Here is the proposed Order in the shareholder class action [PDF], attached as Exhibit B to the main settlement document, whereby the shareholders will get $18 million (see page 8). And here's the proposed Order Approving Trustee's Motion to Obtain Approval of the First Amendment to the Settlement Agreement with the D & O Defendants and Certain Other Parties [PDF], which says that around $6 million will go the trustee for the creditors (see page 3) and the D & O defendants can get reimbursement of some legal fees and costs up to $175,000. They do not make any admissions of guilt, of course. This document is the one that tells the whole story of the mediation efforts. From the documents, it appears that the court will hear the matter and approve, or not, on April 6.
For those who can't get enough detail, you might also like to read the Motion to Dismiss [PDF] and the Memorandum in Support [PDF] in the first trustee action, which motion was denied [PDF]. The memorandum in support presents the clearest case on behalf of the defendants that I could find, so if you want the whole picture, there you go. So now we know the rest of the story.
I see from the 14A that Darl McBride got a raise. He was paid $265,000 for his leadership at SCO, and a bonus too, $213,823, in 2005. I enjoyed one detail in the 14A. Here's what SCO Group looks for when considering nominated members for the board:
Minimum Criteria for Board Members. Each candidate to serve on the Board of Directors (a "Candidate") must possess at least the following specific minimum qualifications.
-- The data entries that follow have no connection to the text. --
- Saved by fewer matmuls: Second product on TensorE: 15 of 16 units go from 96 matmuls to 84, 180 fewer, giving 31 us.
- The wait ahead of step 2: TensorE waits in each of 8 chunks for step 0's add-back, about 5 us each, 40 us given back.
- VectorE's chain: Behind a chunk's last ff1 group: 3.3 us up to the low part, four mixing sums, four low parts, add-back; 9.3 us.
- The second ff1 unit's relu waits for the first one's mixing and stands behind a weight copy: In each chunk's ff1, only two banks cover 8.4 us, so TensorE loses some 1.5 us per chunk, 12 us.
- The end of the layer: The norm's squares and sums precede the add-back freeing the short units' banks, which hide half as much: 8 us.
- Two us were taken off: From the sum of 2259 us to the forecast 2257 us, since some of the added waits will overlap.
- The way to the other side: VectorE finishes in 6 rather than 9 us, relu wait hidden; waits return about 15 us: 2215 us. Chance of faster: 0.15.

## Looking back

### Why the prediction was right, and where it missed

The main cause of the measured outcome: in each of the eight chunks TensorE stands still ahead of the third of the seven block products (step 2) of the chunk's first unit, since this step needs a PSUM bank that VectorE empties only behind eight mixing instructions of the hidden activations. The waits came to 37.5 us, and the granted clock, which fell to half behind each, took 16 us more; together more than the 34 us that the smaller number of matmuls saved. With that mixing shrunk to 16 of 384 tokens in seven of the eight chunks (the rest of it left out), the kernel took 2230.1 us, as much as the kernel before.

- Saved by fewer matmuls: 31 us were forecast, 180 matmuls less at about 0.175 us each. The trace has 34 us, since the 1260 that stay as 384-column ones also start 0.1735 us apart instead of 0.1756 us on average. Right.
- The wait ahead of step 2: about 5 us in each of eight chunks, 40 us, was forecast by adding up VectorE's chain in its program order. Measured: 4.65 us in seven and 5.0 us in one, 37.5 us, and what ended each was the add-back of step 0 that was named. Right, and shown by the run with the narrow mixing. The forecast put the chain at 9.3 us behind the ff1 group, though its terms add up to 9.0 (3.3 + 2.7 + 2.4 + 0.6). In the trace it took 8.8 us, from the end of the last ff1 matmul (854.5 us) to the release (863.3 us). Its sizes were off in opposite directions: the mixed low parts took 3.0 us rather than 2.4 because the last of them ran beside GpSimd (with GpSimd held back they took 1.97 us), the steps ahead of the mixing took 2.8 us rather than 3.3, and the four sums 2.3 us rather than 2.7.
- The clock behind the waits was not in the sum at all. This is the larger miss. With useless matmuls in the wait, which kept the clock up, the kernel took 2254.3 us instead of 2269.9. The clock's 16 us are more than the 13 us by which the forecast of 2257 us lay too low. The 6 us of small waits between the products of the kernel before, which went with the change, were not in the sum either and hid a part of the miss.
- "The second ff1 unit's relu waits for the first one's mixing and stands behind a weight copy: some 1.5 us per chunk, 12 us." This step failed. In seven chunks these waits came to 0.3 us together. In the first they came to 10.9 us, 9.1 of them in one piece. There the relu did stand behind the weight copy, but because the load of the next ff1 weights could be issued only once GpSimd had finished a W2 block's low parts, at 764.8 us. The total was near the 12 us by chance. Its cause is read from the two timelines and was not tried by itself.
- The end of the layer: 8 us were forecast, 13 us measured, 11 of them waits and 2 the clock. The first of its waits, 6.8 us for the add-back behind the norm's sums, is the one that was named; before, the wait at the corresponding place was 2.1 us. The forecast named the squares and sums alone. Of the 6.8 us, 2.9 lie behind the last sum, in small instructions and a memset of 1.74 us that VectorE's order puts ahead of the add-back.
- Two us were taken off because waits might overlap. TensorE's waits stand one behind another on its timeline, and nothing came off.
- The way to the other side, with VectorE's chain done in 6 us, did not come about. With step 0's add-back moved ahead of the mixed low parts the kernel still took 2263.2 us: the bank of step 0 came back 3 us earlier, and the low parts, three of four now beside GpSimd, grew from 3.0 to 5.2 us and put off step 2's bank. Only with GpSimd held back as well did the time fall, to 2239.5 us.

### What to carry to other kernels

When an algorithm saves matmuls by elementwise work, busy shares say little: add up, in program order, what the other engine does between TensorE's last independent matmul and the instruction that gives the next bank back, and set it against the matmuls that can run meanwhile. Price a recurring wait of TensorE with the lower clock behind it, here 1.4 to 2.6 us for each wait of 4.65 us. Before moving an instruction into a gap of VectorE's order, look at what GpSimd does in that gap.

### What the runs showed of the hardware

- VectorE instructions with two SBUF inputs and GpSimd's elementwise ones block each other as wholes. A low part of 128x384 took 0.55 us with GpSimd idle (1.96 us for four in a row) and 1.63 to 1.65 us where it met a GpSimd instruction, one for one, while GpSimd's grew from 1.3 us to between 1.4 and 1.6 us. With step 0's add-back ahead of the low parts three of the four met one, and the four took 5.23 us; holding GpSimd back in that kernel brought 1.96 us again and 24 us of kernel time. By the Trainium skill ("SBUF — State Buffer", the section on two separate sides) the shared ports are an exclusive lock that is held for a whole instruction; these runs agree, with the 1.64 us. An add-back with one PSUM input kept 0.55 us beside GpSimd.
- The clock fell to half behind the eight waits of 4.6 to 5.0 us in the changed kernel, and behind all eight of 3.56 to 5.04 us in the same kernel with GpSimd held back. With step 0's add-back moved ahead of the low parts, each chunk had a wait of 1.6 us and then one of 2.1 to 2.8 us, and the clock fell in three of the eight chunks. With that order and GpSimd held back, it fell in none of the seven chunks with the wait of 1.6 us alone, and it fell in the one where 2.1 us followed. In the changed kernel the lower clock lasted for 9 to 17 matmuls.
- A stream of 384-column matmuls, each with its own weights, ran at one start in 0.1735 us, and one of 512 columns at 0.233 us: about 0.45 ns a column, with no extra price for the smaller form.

Each Candidate shall be prepared to represent the best interests of all of the Company’s stockholders and not just one particular constituency.
Each Candidate shall be an individual who has demonstrated integrity and ethics in his/her personal and professional life and has established a record of professional accomplishment in his/her chosen field.
No Candidate, or family member (as defined in NASD rules), or affiliate or associate (each as defined in Rule 405 under the Securities Act of 1933, as amended) of a Candidate, shall have any material personal, financial or professional interest in any present or reasonably foreseeable potential competitor of the Company.
Each Candidate shall be prepared to participate fully in Board activities, including active membership on at least one Board committee and attendance at, and active participation in, meetings of the Board and the committee(s) of which he or she is a member, and not have other personal or professional commitments that would, in the Nominations Committee’s sole judgment, interfere with or limit his or her ability to do so.
Other than the foregoing, there are no stated minimum criteria for director nominees, although the Nominations Committee may consider such other factors as it may deem appropriate, which may include, without limitation, judgment, skill, diversity, experience with businesses and organizations of comparable size to the Company, the interplay of a Candidate’s experience with the experience of other directors and the extent to which a Candidate would be a desirable addition to the Board and any committees of the Board.